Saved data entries

========================================================================

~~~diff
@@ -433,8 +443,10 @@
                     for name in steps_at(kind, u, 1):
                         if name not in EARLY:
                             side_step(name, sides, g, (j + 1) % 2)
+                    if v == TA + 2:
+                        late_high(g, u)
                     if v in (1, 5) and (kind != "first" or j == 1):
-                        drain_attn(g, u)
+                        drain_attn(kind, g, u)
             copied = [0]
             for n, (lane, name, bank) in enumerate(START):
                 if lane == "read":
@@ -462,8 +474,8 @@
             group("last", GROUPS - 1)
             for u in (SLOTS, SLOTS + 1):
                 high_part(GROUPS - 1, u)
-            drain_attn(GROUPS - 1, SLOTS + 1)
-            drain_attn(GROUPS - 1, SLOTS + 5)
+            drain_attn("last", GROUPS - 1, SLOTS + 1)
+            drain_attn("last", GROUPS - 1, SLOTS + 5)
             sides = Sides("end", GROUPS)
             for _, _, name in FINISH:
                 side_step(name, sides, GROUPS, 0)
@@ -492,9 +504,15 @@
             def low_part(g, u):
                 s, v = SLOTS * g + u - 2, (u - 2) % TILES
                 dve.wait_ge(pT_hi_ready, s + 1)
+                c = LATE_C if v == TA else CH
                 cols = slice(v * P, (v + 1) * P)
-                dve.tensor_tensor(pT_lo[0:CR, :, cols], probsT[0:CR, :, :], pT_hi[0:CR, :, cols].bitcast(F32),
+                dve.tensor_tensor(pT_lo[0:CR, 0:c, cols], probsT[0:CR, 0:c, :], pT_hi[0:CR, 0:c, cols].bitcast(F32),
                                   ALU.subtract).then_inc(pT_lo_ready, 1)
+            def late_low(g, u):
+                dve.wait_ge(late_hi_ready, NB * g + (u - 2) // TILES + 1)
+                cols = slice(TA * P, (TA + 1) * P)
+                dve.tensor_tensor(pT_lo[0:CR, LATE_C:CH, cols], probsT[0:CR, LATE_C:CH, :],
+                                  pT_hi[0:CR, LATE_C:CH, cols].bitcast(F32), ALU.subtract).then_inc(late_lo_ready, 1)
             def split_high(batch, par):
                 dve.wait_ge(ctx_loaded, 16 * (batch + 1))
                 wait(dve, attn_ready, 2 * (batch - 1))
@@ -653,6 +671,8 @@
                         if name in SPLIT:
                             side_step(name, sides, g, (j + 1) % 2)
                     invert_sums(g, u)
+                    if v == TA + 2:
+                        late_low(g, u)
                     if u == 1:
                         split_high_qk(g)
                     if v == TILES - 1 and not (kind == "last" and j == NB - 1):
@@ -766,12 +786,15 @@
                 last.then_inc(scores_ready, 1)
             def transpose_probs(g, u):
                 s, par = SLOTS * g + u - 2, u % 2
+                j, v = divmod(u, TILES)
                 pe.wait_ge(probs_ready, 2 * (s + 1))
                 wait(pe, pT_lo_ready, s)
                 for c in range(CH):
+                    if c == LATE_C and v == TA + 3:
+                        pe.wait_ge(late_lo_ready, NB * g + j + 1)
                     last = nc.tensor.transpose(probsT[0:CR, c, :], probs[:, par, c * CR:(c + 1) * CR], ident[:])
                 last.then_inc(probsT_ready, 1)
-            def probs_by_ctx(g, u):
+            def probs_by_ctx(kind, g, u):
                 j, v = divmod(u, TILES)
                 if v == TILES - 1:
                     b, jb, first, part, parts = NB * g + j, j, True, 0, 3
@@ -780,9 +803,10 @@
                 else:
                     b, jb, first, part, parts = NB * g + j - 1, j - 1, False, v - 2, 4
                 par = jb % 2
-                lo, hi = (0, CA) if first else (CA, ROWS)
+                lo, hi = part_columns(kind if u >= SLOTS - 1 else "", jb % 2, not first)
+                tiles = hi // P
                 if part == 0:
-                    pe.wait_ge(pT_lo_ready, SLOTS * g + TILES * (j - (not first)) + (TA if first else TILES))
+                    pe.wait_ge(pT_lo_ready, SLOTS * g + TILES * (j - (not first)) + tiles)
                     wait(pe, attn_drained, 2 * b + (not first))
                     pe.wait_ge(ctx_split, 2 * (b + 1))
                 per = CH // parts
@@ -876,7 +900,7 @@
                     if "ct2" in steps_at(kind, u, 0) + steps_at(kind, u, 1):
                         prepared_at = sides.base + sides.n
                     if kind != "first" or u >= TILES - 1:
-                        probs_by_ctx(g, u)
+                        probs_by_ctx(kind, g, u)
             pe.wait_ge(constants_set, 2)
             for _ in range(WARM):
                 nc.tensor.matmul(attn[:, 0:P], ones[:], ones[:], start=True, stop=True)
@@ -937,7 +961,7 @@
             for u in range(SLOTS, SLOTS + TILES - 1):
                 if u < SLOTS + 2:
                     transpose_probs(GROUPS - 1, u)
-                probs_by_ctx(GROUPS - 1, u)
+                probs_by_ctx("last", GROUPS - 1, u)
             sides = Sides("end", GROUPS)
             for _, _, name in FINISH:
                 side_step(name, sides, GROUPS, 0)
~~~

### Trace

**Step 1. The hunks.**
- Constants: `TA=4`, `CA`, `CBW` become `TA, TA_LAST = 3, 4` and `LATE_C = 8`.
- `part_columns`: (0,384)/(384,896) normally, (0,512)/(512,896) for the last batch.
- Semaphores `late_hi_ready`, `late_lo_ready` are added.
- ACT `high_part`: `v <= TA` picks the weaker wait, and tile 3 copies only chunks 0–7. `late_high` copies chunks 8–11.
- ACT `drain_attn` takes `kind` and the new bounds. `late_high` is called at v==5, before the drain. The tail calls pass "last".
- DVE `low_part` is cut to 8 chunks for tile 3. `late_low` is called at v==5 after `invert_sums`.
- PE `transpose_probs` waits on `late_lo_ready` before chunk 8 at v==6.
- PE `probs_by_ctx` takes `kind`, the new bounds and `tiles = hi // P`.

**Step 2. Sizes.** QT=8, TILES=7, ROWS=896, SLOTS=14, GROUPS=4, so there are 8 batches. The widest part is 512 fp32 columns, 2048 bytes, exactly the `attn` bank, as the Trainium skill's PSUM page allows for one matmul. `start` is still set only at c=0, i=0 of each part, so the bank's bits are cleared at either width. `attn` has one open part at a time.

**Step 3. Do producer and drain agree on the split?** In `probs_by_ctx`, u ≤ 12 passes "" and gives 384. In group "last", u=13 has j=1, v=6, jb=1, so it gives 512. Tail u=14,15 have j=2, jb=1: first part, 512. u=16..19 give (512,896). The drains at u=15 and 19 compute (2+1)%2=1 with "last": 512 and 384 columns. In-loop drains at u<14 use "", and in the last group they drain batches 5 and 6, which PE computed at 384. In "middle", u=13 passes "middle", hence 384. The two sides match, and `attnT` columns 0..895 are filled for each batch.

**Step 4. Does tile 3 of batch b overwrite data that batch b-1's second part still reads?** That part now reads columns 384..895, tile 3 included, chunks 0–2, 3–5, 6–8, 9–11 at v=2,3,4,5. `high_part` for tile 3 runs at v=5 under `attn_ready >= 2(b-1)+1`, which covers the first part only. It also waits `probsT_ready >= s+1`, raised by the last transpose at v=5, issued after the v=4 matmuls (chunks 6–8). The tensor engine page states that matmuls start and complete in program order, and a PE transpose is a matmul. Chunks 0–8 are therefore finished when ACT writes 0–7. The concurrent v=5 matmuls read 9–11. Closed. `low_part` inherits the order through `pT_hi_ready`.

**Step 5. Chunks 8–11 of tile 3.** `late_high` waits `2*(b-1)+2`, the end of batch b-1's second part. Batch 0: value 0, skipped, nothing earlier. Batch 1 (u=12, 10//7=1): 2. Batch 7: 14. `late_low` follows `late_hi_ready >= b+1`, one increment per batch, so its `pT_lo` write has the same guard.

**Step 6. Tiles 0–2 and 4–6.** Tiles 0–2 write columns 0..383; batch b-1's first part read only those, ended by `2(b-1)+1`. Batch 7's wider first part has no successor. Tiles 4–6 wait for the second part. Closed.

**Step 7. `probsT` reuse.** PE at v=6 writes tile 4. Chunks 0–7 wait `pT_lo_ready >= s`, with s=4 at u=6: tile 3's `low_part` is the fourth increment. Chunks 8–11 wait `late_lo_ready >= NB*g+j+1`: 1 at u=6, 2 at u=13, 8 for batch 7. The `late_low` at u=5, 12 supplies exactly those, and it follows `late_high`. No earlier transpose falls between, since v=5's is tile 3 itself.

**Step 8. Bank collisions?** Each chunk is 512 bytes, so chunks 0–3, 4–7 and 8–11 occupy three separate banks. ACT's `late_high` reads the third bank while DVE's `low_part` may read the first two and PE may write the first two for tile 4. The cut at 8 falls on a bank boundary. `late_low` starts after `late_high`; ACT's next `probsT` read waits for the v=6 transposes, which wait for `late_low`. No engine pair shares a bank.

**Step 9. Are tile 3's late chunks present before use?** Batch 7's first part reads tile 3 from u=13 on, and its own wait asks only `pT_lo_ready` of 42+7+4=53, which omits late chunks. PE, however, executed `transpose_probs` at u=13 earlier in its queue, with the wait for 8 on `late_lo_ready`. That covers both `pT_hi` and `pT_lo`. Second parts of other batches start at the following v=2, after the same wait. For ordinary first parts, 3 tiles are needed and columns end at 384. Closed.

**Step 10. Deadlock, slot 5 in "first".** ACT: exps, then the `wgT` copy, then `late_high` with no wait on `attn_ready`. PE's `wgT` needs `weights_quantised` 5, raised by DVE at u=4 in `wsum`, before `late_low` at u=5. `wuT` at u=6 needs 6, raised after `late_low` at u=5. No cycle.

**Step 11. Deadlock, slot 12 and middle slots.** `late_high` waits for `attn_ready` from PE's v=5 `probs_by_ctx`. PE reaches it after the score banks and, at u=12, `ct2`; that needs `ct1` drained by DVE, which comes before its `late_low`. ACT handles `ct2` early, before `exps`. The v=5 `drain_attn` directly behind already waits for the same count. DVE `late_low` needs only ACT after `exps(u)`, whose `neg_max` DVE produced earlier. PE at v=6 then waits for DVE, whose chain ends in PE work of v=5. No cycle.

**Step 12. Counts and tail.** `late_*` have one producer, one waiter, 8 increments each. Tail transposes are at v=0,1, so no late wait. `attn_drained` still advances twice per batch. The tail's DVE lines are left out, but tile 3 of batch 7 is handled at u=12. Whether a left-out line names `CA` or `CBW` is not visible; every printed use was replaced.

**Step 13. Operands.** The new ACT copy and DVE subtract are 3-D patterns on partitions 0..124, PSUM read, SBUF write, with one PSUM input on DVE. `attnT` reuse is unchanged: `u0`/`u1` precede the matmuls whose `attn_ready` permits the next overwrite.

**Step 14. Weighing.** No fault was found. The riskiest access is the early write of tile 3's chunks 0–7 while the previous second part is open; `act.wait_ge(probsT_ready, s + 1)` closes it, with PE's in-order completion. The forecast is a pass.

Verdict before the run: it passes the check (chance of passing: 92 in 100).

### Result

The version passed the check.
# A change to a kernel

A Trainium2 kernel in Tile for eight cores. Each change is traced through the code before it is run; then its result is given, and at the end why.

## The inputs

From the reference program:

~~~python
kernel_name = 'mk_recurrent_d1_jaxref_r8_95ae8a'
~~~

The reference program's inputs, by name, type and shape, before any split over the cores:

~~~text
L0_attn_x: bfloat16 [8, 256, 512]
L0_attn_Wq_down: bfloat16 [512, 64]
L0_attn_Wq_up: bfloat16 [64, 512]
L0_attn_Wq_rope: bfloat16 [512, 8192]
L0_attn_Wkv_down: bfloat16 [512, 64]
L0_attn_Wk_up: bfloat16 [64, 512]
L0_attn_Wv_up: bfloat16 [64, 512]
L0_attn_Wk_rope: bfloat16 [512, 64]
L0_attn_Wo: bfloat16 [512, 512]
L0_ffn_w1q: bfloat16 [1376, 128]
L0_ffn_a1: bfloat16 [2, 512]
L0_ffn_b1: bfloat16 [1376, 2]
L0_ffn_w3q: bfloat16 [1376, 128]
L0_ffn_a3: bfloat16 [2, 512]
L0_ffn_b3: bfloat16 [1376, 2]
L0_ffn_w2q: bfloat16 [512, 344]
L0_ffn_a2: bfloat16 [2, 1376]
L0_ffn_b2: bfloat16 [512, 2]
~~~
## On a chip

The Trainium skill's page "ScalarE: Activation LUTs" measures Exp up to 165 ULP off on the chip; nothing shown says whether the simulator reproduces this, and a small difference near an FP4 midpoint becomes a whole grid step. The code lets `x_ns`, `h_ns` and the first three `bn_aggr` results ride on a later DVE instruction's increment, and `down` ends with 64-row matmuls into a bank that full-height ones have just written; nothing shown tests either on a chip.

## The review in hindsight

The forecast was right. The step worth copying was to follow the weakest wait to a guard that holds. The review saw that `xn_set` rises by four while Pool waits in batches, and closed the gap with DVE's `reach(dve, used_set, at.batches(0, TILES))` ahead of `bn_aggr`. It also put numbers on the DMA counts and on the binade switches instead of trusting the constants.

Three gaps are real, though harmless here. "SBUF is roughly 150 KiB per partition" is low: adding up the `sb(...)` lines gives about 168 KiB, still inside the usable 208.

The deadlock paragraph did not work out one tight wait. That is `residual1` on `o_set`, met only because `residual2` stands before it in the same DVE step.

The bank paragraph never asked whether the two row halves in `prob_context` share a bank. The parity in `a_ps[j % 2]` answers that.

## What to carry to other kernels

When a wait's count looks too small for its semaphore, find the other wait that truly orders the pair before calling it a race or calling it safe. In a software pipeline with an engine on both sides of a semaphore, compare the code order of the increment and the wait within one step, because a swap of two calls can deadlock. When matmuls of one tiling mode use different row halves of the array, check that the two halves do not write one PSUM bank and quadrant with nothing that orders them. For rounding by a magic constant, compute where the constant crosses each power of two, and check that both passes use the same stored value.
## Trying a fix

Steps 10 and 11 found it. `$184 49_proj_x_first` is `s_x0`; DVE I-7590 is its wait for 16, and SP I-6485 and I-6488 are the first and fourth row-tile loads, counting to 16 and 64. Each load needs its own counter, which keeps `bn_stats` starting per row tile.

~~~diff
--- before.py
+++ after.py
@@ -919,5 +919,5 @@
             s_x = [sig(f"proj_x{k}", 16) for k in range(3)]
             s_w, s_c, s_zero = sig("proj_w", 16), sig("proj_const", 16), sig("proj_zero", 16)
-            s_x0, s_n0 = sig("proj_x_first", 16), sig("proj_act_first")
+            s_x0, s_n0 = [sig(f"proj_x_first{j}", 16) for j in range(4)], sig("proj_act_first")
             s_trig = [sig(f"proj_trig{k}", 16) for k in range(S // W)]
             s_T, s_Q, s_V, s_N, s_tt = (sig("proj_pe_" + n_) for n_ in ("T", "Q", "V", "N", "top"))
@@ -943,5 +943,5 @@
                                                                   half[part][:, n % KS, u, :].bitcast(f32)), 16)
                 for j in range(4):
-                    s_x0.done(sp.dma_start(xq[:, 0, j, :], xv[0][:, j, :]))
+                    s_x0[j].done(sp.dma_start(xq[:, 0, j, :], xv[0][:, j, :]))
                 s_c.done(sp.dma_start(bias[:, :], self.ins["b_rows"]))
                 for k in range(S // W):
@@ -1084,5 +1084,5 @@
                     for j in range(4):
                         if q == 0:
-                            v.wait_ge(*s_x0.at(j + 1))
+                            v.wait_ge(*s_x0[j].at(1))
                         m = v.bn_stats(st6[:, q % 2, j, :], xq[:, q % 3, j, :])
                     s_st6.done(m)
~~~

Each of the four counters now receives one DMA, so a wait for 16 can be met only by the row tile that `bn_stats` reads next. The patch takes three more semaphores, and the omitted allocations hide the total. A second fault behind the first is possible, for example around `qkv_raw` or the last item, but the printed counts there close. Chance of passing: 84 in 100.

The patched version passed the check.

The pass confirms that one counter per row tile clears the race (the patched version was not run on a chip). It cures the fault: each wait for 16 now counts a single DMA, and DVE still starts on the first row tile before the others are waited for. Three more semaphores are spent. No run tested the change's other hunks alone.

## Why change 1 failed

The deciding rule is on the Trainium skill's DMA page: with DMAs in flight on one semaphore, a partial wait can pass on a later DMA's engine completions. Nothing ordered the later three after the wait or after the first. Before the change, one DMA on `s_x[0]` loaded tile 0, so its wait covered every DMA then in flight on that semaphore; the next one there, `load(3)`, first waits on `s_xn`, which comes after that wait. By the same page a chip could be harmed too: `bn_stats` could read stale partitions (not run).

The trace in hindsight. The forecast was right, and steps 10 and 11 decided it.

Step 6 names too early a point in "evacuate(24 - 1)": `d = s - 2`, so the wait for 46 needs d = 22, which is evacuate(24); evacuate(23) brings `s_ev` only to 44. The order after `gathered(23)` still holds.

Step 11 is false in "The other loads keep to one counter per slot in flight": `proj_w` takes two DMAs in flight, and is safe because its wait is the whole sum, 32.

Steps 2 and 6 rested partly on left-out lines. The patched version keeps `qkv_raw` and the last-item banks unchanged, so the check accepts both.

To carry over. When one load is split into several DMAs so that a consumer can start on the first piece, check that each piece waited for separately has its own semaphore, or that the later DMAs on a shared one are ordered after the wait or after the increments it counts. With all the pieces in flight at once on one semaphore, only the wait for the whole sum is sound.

========================================================================

◆ What the task asks
Whenever a line in the entries holds the word "producer", copy that line.

◆ Task answer
**Step 3. Do producer and drain agree on the split?** In `probs_by_ctx`, u ≤ 12 passes "" and gives 384. In group "last", u=13 has j=1, v=6, jb=1, so it gives 512. Tail u=14,15 have j=2, jb=1: first part, 512. u=16..19 give (512,896). The drains at u=15 and 19 compute (2+1)%2=1 with "last": 512 and 384 columns. In-loop drains at u<14 use "", and in the last group they drain batches 5 and 6, which PE computed at 384. In "middle", u=13 passes "middle", hence 384. The two sides match, and `attnT` columns 0..895 are filled for each batch.
**Step 12. Counts and tail.** `late_*` have one producer, one waiter, 8 increments each. Tail transposes are at v=0,1, so no late wait. `attn_drained` still advances twice per batch. The tail's DVE lines are left out, but tile 3 of batch 7 is handled at u=12. Whether a left-out line names `CA` or `CBW` is not visible; every printed use was replaced.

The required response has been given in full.